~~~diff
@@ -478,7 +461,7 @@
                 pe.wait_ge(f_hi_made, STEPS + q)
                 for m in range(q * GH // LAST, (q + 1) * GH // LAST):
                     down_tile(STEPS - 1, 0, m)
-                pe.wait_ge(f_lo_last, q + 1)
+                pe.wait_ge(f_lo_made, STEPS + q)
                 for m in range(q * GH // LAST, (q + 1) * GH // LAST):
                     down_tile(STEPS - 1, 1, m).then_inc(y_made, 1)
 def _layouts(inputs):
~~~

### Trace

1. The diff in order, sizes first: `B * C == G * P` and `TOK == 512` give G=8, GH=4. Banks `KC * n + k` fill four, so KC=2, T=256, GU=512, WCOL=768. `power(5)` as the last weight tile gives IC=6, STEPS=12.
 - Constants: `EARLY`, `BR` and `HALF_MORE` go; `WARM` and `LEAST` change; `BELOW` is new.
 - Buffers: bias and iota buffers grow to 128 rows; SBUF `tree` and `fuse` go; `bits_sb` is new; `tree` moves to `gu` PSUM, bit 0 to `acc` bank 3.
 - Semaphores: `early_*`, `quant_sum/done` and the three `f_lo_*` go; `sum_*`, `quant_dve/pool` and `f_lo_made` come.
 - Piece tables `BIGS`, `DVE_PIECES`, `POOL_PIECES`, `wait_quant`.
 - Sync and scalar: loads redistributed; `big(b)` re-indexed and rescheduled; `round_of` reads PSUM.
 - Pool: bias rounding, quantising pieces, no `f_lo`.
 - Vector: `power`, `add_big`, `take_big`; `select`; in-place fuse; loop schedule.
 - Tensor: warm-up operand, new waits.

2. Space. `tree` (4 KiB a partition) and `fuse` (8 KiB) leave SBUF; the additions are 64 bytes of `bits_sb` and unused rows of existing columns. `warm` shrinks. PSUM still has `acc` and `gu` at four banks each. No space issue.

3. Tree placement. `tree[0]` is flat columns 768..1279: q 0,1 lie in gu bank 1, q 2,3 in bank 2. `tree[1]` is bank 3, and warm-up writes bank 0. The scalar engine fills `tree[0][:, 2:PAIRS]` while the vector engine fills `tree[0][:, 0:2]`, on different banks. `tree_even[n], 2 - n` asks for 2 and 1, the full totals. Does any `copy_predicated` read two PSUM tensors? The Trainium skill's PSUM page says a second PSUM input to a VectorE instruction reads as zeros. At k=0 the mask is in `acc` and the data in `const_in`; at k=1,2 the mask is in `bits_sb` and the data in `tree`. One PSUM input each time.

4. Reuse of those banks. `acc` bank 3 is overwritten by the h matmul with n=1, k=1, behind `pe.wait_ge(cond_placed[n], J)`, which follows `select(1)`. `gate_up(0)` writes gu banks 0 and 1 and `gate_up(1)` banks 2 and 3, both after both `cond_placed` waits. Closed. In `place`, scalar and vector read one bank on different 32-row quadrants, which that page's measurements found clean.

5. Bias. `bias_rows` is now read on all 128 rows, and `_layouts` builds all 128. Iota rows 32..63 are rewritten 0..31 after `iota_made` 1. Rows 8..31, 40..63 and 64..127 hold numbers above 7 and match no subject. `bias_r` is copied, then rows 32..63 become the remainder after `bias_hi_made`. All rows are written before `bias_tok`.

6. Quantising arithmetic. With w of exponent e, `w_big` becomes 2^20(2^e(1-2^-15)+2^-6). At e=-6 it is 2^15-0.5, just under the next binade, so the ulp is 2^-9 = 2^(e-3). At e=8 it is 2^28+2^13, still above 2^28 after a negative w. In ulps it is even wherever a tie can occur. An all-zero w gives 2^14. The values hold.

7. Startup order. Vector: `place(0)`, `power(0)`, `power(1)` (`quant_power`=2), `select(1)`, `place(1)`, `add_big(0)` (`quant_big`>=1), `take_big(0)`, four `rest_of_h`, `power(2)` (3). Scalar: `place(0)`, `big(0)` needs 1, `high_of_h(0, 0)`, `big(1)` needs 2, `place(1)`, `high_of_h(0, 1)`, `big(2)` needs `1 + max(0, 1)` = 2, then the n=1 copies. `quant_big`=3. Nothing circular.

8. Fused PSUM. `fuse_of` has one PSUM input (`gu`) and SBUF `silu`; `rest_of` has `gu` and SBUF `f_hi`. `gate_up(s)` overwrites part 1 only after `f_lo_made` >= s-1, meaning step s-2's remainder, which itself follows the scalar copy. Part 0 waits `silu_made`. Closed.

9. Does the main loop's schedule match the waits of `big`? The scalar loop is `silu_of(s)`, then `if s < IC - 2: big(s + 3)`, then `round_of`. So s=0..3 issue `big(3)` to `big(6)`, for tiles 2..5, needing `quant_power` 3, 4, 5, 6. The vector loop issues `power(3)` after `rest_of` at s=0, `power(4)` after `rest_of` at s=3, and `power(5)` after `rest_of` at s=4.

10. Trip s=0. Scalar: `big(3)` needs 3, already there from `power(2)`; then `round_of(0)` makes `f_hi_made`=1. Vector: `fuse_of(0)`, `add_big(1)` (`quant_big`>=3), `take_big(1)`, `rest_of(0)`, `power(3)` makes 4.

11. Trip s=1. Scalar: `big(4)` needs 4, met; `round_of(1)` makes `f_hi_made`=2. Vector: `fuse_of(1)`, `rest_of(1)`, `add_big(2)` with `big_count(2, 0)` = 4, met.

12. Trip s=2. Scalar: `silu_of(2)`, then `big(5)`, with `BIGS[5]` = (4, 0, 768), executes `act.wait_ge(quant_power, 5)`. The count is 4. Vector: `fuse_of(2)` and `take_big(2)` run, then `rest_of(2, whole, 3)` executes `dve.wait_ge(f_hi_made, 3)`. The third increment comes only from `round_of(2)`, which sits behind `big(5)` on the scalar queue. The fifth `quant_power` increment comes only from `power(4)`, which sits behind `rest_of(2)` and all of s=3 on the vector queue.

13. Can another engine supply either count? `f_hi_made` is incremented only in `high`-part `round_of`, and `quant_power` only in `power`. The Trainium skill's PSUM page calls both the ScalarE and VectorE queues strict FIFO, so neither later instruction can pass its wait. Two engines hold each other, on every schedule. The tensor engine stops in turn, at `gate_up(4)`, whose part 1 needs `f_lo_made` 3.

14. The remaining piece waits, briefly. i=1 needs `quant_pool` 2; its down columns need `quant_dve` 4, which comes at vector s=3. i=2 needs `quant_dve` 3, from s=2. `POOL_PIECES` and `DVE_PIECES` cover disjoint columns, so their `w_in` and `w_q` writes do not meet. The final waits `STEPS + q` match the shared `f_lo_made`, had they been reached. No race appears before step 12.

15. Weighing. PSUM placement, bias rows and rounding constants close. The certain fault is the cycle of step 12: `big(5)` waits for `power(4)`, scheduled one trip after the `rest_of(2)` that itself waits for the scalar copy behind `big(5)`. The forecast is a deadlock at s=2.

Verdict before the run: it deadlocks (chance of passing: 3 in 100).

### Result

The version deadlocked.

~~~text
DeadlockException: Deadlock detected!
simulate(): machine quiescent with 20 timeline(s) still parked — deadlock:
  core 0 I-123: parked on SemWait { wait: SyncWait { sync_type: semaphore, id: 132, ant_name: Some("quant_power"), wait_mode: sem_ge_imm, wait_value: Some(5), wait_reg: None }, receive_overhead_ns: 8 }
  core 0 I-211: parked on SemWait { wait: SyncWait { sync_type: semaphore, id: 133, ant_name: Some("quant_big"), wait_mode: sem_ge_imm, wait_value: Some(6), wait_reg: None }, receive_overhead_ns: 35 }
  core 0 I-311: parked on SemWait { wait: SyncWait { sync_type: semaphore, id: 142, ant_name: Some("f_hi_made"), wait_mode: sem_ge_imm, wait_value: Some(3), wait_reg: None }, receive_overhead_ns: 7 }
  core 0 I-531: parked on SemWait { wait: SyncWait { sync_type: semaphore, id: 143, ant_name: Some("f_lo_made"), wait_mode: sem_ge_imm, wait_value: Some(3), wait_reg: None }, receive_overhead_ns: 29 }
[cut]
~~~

..........

Task directions: Find all lines in the records that hold the word "rounding". Copy them.

Result for this task:
 - Pool: bias rounding, quantising pieces, no `f_lo`.
15. Weighing. PSUM placement, bias rows and rounding constants close. The certain fault is the cycle of step 12: `big(5)` waits for `power(4)`, scheduled one trip after the `rest_of(2)` that itself waits for the scalar copy behind `big(5)`. The forecast is a deadlock at s=2.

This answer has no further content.